English as a SecOps Language - Agentic SecOps Workspace demo

The AI SOC pitch has settled into a narrow groove. Almost every vendor in the conversation is selling the same thing in different packaging: a faster way to triage alerts. Ken Westin, a senior solutions engineer at LimaCharlie, spent this session pulling at the assumption underneath that pitch. Alert triage is real work, but for a service provider running hundreds or thousands of tenants, it is a sliver of the job. The work that actually eats margin sits everywhere else: deploying sensors, onboarding cloud environments, tuning noisy detections, standing up new tenants, turning fresh threat intelligence into coverage. If AI can only click faster in the queue, it has been pointed at the smallest part of the problem.

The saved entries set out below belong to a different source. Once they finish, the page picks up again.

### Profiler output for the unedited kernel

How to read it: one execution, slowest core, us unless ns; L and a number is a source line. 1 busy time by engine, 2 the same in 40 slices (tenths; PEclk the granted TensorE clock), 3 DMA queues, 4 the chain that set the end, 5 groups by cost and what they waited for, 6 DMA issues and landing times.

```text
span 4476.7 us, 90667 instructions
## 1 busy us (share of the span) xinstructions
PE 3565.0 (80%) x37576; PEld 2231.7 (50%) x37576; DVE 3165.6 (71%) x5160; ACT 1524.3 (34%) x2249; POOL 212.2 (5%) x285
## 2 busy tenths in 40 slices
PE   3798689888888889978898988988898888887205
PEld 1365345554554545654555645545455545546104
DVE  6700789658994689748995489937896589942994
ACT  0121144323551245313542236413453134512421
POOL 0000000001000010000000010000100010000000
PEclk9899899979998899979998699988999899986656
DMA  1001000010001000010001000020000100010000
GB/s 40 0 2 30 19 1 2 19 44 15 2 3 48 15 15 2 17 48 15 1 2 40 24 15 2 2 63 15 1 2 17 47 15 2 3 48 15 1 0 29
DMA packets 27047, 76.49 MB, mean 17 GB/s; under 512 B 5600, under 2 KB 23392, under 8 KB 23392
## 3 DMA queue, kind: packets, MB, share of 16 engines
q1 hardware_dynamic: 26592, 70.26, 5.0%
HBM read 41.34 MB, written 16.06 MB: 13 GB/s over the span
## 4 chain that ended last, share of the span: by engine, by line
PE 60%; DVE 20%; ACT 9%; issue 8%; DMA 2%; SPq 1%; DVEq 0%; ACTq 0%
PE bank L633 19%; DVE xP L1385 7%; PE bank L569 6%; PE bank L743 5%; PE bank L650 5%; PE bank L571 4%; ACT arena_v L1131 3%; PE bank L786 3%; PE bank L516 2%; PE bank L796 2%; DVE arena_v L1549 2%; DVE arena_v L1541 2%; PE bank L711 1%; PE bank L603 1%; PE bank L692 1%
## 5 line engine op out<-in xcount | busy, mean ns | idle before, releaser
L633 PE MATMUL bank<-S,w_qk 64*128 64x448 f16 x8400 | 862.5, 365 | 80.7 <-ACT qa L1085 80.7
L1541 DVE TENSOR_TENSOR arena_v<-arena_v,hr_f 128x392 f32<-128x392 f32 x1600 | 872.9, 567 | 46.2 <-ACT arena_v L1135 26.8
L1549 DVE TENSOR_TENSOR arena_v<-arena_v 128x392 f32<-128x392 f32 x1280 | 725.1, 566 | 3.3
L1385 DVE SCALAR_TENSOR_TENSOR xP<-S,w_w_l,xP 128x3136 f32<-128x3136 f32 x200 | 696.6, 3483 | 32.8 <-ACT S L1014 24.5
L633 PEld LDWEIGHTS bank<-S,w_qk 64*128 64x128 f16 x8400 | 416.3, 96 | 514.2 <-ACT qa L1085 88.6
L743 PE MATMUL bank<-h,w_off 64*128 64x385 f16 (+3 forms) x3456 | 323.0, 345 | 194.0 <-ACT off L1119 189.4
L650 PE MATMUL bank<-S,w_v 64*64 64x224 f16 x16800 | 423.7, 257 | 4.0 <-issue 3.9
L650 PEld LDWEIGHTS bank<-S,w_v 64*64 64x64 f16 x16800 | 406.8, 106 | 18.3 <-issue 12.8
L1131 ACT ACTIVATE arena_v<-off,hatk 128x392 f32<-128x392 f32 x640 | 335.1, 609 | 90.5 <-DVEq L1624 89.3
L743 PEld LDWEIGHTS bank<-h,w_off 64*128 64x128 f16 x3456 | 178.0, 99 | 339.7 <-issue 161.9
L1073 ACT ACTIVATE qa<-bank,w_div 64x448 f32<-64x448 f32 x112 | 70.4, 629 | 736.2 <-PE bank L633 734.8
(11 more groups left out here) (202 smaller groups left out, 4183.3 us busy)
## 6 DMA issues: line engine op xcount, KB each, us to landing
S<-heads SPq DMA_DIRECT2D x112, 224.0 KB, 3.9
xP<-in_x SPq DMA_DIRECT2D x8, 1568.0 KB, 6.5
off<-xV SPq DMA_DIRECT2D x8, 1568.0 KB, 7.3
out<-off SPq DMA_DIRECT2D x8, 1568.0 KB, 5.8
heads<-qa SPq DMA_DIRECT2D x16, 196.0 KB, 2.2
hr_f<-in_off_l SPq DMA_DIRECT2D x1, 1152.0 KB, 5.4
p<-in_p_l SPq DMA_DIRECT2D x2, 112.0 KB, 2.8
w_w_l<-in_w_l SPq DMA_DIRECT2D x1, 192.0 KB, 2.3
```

What makes a different answer possible is not a model. It is a surface. LimaCharlie has been API-first since its origins, to the point that some customers never open the UI and interact with the platform purely through the API. Westin describes the product as a box of Legos: the EDR agent, log ingestion from cloud, SaaS, and on-prem sources, a full year of searchable retention, incident response through tools like Velociraptor, automation through playbooks, all assembled rather than bought as a fixed shape. The detail that matters for AI is that none of those capabilities live behind a wall the API cannot reach. So when an agent connects through the MCP server, what Westin calls a switchboard for AI tools to talk to other services, it inherits nearly everything the API can do. The translation step that used to require a human, turning intent into the right calls in the right tenant, can now happen in plain language.

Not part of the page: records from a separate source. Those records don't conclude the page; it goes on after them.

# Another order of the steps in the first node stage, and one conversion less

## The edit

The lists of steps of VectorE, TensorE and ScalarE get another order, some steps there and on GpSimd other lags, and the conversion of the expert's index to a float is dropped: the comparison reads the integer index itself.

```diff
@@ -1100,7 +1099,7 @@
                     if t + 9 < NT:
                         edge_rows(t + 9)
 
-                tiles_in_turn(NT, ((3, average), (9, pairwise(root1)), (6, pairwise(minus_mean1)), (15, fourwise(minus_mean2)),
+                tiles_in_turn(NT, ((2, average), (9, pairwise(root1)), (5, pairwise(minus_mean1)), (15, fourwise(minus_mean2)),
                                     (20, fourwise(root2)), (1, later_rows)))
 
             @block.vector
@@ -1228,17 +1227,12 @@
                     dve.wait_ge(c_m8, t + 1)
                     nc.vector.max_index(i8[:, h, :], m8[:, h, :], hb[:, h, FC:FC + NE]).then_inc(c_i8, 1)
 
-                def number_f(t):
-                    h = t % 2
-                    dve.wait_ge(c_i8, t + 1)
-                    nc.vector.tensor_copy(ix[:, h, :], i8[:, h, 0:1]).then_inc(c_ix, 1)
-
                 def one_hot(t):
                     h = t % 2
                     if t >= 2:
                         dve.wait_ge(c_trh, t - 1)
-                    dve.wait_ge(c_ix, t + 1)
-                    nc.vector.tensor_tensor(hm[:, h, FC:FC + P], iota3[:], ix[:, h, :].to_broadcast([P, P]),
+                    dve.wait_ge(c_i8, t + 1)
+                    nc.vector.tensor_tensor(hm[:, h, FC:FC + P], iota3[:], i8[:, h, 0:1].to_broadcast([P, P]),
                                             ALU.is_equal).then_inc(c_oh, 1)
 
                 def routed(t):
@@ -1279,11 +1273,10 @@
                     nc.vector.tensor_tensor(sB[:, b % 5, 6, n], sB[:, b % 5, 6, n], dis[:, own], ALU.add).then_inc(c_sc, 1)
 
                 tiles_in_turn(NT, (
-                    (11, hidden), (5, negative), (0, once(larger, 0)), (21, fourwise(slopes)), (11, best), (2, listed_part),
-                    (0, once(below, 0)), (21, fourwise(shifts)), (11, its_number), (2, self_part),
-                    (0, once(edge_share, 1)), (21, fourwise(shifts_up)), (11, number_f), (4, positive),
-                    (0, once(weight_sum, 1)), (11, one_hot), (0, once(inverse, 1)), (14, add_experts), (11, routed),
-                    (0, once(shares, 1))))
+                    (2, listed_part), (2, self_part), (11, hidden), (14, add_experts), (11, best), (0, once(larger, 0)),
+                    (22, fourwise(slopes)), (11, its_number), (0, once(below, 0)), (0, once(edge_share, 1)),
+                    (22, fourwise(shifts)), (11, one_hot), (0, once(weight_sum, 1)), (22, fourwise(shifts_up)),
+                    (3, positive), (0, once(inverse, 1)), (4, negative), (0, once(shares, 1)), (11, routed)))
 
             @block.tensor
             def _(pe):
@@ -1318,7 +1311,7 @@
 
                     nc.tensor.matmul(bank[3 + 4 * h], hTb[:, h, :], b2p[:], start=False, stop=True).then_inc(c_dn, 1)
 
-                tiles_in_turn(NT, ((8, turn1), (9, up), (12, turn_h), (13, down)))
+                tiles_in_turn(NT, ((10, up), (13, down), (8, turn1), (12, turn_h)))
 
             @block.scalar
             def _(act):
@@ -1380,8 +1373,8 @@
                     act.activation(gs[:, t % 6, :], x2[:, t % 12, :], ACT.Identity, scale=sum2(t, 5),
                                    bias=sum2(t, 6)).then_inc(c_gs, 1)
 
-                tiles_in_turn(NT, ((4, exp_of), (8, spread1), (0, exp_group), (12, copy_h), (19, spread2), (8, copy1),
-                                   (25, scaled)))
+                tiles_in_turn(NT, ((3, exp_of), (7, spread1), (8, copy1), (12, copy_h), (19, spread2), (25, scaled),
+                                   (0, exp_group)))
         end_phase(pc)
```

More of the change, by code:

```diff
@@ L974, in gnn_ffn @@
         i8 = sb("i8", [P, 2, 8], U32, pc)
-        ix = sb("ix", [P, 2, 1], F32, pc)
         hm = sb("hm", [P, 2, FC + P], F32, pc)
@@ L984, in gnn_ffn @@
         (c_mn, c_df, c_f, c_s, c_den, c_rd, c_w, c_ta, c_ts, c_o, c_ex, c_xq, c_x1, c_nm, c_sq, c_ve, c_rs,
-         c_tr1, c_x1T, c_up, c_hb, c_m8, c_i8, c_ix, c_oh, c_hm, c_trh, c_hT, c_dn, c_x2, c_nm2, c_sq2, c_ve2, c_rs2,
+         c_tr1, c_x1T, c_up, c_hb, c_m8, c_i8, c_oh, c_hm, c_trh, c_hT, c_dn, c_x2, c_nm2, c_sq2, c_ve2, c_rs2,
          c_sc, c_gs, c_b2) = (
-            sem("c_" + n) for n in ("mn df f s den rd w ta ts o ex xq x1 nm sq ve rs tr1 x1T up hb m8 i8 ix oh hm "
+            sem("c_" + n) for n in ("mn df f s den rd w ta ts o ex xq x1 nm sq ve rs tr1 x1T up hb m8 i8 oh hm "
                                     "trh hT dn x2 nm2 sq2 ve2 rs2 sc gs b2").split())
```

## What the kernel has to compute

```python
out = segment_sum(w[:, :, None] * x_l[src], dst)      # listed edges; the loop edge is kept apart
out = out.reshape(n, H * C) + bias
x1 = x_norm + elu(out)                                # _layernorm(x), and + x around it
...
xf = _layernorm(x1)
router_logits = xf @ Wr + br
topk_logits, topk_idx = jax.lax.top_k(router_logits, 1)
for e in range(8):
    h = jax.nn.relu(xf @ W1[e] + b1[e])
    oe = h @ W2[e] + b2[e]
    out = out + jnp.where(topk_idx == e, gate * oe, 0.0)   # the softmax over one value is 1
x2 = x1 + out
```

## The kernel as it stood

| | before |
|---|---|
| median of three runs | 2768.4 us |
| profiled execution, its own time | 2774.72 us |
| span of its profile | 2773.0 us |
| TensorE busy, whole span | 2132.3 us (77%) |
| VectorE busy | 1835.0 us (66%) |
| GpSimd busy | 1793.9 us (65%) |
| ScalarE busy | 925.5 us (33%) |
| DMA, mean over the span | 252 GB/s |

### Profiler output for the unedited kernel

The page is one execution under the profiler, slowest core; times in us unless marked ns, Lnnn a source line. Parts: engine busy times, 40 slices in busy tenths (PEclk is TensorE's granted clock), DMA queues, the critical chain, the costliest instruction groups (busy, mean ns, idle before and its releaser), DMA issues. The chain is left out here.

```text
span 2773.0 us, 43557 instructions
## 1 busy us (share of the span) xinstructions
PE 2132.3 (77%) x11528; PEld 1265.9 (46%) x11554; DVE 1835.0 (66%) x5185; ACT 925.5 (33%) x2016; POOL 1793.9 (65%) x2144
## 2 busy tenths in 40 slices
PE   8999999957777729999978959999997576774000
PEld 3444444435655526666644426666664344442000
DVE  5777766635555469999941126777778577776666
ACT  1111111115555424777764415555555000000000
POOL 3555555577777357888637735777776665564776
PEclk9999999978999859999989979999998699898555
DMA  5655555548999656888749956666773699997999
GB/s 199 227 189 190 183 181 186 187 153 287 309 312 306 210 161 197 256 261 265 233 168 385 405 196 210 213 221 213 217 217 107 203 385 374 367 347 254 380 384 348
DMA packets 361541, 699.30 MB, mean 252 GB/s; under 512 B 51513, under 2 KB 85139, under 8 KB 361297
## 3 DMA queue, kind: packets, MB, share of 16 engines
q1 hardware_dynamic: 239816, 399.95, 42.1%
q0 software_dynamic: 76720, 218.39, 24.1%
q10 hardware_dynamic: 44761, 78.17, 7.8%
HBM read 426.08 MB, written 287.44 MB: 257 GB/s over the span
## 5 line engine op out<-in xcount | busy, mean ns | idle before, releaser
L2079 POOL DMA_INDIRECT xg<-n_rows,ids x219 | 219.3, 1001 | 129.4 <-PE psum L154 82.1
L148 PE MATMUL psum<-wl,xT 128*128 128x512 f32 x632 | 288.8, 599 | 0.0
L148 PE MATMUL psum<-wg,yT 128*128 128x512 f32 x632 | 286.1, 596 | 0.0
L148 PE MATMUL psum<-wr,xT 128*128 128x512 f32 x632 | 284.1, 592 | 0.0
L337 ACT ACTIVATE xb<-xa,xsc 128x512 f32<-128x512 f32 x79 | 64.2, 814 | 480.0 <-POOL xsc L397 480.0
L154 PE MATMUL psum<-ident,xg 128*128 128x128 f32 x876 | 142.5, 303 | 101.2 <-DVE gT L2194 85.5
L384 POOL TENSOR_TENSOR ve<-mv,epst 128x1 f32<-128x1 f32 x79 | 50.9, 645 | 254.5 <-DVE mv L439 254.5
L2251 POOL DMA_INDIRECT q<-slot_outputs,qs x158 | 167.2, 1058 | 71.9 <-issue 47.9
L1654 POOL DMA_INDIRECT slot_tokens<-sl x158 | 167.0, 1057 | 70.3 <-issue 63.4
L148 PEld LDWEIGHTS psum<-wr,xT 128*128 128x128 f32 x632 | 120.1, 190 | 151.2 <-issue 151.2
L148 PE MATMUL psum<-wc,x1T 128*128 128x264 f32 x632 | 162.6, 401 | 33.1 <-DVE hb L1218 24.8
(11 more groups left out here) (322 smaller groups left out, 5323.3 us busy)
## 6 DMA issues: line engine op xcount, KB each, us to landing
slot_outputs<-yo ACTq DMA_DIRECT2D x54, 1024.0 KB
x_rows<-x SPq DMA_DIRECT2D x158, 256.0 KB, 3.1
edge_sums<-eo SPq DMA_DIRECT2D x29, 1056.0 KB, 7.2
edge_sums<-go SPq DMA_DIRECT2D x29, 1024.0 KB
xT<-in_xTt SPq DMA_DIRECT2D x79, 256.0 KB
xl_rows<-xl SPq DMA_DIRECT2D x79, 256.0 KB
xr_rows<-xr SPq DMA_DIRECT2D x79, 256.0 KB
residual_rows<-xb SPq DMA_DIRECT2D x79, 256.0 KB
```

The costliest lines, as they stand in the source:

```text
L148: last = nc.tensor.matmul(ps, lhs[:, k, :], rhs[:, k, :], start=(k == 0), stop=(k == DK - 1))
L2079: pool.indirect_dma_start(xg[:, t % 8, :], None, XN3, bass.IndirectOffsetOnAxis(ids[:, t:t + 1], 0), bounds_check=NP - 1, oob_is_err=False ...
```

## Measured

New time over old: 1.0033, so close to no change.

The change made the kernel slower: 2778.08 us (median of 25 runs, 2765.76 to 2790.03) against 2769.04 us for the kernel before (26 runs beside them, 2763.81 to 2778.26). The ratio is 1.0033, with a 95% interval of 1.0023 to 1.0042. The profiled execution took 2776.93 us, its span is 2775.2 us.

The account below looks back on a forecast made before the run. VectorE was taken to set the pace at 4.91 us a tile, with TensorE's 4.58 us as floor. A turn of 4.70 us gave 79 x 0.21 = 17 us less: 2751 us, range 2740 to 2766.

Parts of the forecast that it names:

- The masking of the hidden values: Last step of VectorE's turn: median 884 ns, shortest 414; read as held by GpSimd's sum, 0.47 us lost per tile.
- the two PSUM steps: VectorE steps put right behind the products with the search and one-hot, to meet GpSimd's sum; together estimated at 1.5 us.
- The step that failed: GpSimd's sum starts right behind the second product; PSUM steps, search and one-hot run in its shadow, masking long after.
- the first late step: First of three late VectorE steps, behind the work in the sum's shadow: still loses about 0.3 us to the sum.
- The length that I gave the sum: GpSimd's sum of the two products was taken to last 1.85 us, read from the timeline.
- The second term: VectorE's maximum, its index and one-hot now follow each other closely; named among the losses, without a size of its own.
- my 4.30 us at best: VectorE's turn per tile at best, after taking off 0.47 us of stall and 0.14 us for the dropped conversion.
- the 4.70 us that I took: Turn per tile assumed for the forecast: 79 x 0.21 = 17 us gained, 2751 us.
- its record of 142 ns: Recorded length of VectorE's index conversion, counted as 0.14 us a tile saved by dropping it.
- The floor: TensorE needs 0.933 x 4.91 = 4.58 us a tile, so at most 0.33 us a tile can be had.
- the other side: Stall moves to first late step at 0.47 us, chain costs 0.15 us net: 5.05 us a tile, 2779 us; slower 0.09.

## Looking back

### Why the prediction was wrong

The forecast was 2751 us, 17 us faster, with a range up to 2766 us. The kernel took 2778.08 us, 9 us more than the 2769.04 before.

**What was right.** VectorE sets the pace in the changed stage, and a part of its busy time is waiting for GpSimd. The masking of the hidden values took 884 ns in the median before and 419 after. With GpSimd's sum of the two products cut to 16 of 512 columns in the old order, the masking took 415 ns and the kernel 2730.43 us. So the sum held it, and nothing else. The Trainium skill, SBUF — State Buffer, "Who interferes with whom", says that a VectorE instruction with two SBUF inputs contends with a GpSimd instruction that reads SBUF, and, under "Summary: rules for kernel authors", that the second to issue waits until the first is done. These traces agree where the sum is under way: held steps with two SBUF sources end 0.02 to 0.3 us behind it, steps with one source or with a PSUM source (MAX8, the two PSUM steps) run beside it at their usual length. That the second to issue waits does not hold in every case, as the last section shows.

The unit of work is an objective, not a console

The clearest evidence for this is how mundane the demonstrations sound when you describe them in plain language, and how much manual labor each one quietly replaces. Westin runs Claude Code directly inside the LimaCharlie UI, where a session connects to the MCP server and loads its skills automatically. From there he asks the kinds of questions a manager actually has: which orgs do I have access to, how many sensors are in a given org, what versions are running. He asks the agent to analyze detections and produce MITRE ATT&CK coverage, output it as HTML, and recommend detections that would close the gaps. None of that is novel as a capability. What is novel is that nobody had to write a script or click through a console per tenant to get it.

The role of skills is what makes the agent decisive rather than chatty. Skills give Claude Code specific context about what individual API calls do, so when Westin asks it to run a query or deploy a sensor, it understands how to proceed without stopping to ask a string of clarifying questions. The skills live in a public repo, which means a provider can read them, extend them, or write their own. That open posture is the difference between an agent that does what a vendor anticipated and one that does what your operation actually needs.

Where the margin actually leaks

The terminal demos are where the argument gets sharp, because they move into the work providers do not bill well for. In VS Code, Claude Code reaches both the MCP server and command-line tools like the AWS CLI and GitHub. Westin asks it to create an installation key and deploy an EDR sensor to an AWS EC2 instance. He never specifies EC2, and the agent infers it from the single instance present, runs the AWS queries, generates the configuration and scripts, and completes the deployment, which he then verifies in LimaCharlie by confirming telemetry is flowing. He scales the same idea to onboarding a customer across AWS, Azure, GCP, and Digital Ocean at once: skills discover the available data sources, deploy sensors, and connect each environment, provided the operator holds the right permissions. By hand, that is a few hours of work. Here it runs in roughly sixteen minutes.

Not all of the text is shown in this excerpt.